SUMMARY: Lung cancer is the second most common cancer in both men and women and accounts for about 13% of all new cancers and 27% of all cancer deaths. The American Cancer Society estimates that for 2017 about 222,500 new cases of lung cancer will be diagnosed and over 155,000 patients will die of the disease. Lung cancer is the leading cause of cancer-related mortality in the United States. ASCO published the last clinical practice guideline update on systemic therapy for patients with Stage IV Non Small Cell Lung Cancer (NSCLC), in 2015. With the many advances in the management of these patients and availability of new practice changing evidence since the last publication, the latest ASCO guideline has been revised. The ASCO NSCLC Expert Panel updated their recommendations based on a systematic review of 14 randomized controlled trials from February 2014 to December 2016 and six nonrandomized studies on systemic therapy. This guideline is applicable to patients who had received molecular testing for EGFR/ALK/ROS1, as well as Programmed Death Ligand 1 (PD-L1), and clinicians know the test results.
Guideline Question: What systemic therapy treatment options should be offered to patients with Stage IV NSCLC, depending on the subtype of the patient’s cancer?
Target Population: Patients with Stage IV NSCLC.
Target Audience: Oncology care providers (including primary care physicians, specialists, nurses, social workers, and any other relevant member of a comprehensive multidisciplinary cancer care team), patients, and their caregivers.
Key Points:
1) There is no cure for patients with Stage IV NSCLC.
2) Decisions regarding chemotherapy should not be made based on age alone.
Recommendations: First Line Treatment for Patients
Patients with Non-Squamous Cell Carcinoma without a tumor EGFR-sensitizing mutation or ALK or ROS1 gene rearrangement and with a Performance Status (PS) of 0 or 1 (and appropriate PS of 2):
1) With high PD-L1 expression (Tumor Proportion Score [TPS] 50% or more) and no contraindications, single-agent Pembrolizumab is recommended.
2) With low PD-L1 expression (TPS less than 50%), a variety of combination cytotoxic chemotherapies (with or without Bevacizumab, if patients are receiving Carboplatin and Paclitaxel) are recommended.

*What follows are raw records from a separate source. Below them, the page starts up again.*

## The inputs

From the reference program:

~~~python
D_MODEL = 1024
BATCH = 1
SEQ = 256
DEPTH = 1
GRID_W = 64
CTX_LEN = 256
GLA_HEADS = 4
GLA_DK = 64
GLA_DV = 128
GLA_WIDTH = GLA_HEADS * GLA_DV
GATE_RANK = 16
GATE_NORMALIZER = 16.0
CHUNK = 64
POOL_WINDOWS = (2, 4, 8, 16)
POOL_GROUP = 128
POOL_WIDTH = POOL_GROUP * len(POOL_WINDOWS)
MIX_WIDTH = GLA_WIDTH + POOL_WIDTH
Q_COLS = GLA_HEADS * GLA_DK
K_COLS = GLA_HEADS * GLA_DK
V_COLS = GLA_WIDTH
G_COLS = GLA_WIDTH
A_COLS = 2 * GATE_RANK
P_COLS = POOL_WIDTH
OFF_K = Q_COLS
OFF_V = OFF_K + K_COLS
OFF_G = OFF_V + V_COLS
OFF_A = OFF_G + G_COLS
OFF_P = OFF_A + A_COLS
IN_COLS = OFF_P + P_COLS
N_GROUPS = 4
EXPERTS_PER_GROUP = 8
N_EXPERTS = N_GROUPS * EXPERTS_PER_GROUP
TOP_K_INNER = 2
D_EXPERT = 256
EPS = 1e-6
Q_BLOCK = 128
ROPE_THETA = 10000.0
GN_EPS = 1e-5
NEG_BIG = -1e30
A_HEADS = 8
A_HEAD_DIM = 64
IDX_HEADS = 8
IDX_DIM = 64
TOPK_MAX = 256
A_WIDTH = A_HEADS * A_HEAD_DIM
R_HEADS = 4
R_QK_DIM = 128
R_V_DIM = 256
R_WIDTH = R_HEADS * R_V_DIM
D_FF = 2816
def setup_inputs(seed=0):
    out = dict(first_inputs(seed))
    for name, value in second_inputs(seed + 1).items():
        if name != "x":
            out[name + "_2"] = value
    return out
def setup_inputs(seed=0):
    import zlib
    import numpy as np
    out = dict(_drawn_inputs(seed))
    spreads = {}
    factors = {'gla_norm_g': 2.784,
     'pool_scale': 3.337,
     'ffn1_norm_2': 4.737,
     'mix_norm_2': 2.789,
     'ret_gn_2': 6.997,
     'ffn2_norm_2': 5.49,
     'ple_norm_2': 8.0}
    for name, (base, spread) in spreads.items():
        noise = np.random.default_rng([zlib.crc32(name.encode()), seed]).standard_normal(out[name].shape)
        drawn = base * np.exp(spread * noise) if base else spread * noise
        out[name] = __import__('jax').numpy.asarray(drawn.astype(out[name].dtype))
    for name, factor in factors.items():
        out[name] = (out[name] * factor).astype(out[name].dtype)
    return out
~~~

3) There is insufficient evidence to recommend Bevacizumab in combination with Pemetrexed plus Carboplatin.
4) Other checkpoint inhibitors, combination checkpoint inhibitors, or immune checkpoint therapy with chemotherapy are not recommended.

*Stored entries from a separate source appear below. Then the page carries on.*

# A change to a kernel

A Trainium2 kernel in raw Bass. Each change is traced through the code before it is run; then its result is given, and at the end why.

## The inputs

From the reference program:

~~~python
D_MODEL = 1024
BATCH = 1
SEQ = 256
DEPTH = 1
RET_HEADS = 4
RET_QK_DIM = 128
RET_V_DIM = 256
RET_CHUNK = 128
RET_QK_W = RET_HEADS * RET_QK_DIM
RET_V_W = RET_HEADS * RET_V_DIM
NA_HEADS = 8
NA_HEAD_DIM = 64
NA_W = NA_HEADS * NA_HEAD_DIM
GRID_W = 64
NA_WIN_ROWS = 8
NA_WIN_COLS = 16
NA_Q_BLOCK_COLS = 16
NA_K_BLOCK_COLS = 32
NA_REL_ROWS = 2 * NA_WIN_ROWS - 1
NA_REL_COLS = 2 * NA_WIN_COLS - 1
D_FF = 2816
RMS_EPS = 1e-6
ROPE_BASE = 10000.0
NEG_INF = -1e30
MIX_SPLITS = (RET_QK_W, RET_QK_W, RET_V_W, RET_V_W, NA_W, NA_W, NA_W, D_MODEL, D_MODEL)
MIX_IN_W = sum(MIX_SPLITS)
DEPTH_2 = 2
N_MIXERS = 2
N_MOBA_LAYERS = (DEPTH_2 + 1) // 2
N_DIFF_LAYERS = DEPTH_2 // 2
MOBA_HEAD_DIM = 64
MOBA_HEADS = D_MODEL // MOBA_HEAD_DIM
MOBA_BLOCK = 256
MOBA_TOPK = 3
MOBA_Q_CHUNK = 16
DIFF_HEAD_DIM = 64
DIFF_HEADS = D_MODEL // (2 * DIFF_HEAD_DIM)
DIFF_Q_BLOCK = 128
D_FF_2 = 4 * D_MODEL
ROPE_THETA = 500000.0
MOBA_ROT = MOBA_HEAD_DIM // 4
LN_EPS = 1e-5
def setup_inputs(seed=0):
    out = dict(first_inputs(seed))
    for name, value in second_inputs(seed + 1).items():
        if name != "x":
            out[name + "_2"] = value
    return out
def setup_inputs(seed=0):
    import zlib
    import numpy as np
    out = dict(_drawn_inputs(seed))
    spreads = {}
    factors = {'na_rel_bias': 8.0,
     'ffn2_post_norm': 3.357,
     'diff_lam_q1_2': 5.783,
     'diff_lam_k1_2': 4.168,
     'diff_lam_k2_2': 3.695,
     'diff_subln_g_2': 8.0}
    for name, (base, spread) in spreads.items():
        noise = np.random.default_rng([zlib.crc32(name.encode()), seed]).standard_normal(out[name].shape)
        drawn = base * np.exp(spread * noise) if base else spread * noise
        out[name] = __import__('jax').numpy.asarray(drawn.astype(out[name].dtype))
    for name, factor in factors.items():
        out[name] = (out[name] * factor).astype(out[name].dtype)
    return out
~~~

5) With PS of 2, combination or single agent therapy or palliative care alone may be used.
Patients with Squamous Cell Carcinoma without a tumor EGFR-sensitizing mutation or ALK or ROS1 gene rearrangement and with a PS of 0 or 1 (and appropriate PS of 2):
1) With high PD-L1 expression (TPS 50% or more) and no contraindications, single agent Pembrolizumab is recommended.
2) With low PD-L1 expression (TPS less than 50%), a variety of combination cytotoxic chemotherapies are recommended.
3) Other checkpoint inhibitors, combination checkpoint inhibitors, or immune checkpoint therapy with chemotherapy are not recommended.
4) With PS of 2, combination or single agent therapy or palliative care alone may be used.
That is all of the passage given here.